Bien visto el punto, la lengua, equivalente, en el caso que nos ocupa, a la trama interpretativa de los conquistadores, constituyó un instrumento más de opresión, reflejado en una visión del mundo basada en sus preconcebidas y falsas denominaciones, aplicadas a los territorios supuestamente “descubiertos”. Así, como España era el pueblo elegido de Dios, los invasores españoles llamaron brujos o hechiceros a los chamanes, infieles a los aborígenes, y mezquitas a los templos mesoamericanos. De ahí que López de Gómara escribiera: “Comenzaron las conquistas de indios, acabada la de los moros, porque siempre guerrearan españoles contra los infieles”. Más aún, como Jesús ordenó a sus discípulos predicar el Evangelio a toda la humanidad, los teólogos, como lo sugiere Fray Bernardino de Sahagún en su Historia General de las cosas de la Nueva España, interpretaron haber encontrado, cifrada, en los textos sagrados, la profecía del “descubrimiento de América”.

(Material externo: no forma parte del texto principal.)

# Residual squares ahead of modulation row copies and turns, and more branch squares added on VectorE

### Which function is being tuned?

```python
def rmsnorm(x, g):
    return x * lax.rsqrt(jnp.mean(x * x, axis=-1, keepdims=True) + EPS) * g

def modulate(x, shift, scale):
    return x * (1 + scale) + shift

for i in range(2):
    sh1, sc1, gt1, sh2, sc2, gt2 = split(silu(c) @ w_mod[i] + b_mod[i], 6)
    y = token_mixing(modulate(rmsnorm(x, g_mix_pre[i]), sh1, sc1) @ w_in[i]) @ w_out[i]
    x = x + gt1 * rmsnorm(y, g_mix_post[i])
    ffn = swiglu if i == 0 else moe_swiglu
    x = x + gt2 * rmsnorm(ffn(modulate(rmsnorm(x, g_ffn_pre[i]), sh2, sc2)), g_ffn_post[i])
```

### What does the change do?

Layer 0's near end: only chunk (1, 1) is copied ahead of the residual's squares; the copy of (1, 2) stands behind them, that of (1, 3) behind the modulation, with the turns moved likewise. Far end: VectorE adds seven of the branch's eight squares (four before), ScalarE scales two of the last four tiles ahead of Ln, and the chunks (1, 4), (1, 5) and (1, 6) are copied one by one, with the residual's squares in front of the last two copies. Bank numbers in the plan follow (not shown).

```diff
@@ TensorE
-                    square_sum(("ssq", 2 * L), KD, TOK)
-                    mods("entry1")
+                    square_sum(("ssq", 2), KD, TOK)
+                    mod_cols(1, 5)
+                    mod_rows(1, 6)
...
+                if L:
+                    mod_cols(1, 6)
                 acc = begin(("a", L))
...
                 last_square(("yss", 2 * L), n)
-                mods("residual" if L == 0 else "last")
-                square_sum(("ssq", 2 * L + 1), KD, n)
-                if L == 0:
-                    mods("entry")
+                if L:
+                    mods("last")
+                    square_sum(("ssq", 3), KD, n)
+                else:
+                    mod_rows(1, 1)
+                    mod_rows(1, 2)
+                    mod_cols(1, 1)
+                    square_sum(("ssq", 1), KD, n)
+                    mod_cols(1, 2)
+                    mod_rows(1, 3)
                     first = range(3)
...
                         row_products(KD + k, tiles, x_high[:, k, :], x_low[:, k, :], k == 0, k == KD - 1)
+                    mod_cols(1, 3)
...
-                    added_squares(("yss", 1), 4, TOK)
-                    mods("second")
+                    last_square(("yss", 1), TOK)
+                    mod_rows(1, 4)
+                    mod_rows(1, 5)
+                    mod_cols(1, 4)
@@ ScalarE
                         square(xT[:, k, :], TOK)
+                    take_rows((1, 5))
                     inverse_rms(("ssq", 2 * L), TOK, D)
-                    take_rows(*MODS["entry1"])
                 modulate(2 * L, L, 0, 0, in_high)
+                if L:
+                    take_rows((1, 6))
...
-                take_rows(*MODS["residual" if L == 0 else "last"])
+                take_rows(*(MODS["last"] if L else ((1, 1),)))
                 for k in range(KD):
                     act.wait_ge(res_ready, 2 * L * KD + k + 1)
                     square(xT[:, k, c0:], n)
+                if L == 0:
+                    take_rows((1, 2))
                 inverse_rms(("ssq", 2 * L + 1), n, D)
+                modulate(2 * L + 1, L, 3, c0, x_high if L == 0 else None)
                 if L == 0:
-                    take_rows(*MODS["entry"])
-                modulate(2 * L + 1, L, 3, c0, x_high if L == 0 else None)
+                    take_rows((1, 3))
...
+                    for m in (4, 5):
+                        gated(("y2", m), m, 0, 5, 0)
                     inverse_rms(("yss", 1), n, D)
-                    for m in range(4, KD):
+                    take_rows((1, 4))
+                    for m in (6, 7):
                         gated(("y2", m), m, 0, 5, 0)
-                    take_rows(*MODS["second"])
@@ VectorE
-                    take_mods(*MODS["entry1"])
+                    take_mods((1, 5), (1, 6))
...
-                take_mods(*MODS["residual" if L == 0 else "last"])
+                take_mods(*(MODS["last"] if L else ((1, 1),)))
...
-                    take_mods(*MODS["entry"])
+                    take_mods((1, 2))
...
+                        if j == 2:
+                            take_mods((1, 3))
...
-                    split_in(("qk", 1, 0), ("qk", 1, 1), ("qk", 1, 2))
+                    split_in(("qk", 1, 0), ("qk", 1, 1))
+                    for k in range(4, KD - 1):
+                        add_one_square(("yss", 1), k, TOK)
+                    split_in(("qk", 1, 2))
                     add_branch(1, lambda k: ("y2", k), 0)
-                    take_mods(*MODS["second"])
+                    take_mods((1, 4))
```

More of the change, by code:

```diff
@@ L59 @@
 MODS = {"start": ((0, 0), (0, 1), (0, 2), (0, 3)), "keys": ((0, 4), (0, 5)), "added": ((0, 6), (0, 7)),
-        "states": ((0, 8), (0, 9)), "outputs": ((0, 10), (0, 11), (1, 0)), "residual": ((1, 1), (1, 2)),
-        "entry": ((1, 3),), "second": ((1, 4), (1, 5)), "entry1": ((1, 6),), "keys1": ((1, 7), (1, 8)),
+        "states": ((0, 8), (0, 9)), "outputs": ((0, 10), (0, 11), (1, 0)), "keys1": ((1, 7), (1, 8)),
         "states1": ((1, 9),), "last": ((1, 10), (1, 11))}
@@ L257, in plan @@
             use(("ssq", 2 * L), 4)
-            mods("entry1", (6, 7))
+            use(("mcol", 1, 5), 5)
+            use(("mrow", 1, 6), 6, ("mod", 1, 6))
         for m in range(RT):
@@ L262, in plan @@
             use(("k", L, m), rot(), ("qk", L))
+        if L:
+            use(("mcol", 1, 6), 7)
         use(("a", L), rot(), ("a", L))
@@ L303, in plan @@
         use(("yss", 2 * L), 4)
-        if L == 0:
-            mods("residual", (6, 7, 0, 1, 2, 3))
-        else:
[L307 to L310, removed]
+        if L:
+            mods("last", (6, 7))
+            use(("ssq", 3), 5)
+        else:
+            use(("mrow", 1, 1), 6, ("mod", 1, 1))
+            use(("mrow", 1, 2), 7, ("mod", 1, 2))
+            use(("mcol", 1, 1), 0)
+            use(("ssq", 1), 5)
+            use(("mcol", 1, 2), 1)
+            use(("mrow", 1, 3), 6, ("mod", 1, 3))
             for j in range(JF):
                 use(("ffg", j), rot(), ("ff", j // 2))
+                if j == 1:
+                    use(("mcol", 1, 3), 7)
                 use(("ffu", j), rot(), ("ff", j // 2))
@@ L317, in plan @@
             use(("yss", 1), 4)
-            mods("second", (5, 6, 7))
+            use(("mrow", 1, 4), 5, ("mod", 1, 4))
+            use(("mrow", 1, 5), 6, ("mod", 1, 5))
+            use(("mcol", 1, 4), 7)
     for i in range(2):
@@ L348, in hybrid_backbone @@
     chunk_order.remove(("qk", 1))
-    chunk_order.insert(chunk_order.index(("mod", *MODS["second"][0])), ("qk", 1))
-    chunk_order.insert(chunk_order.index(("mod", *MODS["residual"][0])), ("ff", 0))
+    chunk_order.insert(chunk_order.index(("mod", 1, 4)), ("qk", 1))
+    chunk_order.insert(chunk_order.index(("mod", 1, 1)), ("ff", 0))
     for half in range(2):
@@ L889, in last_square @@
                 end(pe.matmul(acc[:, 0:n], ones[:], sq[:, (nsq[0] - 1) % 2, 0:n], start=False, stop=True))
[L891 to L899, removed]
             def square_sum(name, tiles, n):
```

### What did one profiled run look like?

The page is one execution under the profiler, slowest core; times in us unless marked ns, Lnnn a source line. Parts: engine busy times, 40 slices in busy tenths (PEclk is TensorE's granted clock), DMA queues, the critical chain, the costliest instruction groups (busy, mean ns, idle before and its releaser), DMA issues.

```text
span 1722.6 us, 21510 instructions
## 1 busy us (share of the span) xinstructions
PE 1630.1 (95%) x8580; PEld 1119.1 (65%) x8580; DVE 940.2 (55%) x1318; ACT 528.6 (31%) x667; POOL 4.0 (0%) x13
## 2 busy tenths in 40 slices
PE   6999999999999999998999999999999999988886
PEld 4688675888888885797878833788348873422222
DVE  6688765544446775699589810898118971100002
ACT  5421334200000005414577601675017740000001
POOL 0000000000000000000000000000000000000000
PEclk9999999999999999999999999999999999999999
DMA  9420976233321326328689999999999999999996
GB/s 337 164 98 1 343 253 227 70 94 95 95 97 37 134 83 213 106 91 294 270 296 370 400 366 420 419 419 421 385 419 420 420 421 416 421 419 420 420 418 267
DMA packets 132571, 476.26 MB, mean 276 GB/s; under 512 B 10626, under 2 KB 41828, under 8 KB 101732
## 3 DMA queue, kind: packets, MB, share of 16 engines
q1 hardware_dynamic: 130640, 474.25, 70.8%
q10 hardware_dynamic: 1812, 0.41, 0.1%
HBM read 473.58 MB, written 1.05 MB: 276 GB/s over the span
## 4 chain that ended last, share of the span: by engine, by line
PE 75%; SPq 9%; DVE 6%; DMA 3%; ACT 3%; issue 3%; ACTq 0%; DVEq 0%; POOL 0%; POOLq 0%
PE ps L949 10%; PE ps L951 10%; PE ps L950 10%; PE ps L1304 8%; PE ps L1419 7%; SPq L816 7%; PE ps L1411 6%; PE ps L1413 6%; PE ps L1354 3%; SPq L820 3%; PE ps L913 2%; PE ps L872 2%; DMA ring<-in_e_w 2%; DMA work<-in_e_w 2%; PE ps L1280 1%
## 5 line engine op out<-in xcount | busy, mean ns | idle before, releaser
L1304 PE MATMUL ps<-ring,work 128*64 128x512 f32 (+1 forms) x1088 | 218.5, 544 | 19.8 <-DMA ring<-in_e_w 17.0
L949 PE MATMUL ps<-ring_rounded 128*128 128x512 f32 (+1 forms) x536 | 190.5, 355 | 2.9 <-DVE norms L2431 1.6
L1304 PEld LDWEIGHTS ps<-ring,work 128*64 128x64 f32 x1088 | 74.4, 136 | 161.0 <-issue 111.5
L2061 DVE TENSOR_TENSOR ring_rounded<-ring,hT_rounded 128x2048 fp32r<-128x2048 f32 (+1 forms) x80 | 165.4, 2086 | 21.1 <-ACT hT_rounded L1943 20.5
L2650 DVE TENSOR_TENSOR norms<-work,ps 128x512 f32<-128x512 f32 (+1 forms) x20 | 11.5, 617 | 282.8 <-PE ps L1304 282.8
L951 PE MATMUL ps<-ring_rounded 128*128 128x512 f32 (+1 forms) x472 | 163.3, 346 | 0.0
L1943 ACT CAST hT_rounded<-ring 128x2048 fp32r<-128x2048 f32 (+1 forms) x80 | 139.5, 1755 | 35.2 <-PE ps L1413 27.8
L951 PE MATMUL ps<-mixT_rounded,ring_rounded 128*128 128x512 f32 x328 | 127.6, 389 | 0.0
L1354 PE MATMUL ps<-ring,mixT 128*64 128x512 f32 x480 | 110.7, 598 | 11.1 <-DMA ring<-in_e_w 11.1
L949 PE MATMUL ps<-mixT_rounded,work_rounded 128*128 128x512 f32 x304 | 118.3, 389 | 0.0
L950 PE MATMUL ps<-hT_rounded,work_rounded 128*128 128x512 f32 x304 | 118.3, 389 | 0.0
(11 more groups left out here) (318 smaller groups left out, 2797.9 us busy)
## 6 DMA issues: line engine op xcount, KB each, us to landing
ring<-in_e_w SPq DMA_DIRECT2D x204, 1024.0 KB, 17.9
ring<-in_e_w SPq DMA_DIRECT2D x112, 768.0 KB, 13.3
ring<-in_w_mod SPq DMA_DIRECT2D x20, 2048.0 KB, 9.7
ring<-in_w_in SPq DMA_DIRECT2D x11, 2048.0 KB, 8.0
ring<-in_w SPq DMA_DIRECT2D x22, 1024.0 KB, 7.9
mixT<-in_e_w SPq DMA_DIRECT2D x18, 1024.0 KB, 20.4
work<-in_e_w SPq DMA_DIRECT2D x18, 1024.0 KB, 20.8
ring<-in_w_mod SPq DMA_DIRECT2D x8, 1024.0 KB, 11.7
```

Pero como la ideología dominante es la de la clase dominante, dicha conceptualización o recreación mitológica de los territorios invadidos, todavía responde a la deshonra e incompatibilidad con nuestra identidad originaria. Ello así, en virtud de que aún acuñamos las categorías conceptuales eurocéntricas y de despojo: América, América Latina e Iberoamérica. El caso no es que rechacemos el bagaje cultural europeo como parte, forzosamente, de nuestra conformación o idiosincrasia histórica. ¡No! El problema descansa, fundamentalmente, sobre los poderes fáticos en su cometido de mantener la visión y misión civilizatoria europea como la cultura hegemónica, en un espacio multicultural y multiétnico ya instaurado. Herencia, irremediablemente, de “la invención de América”, durante cuyo proceso los colonizadores, bajo el patrocinio del sacro-mercantilista imperio español, originaron el desplazamiento y exterminio de los pueblos originarios del continente de Abya Yala, forjando un mundo “maravilloso” sustentado en valores etnocéntricos.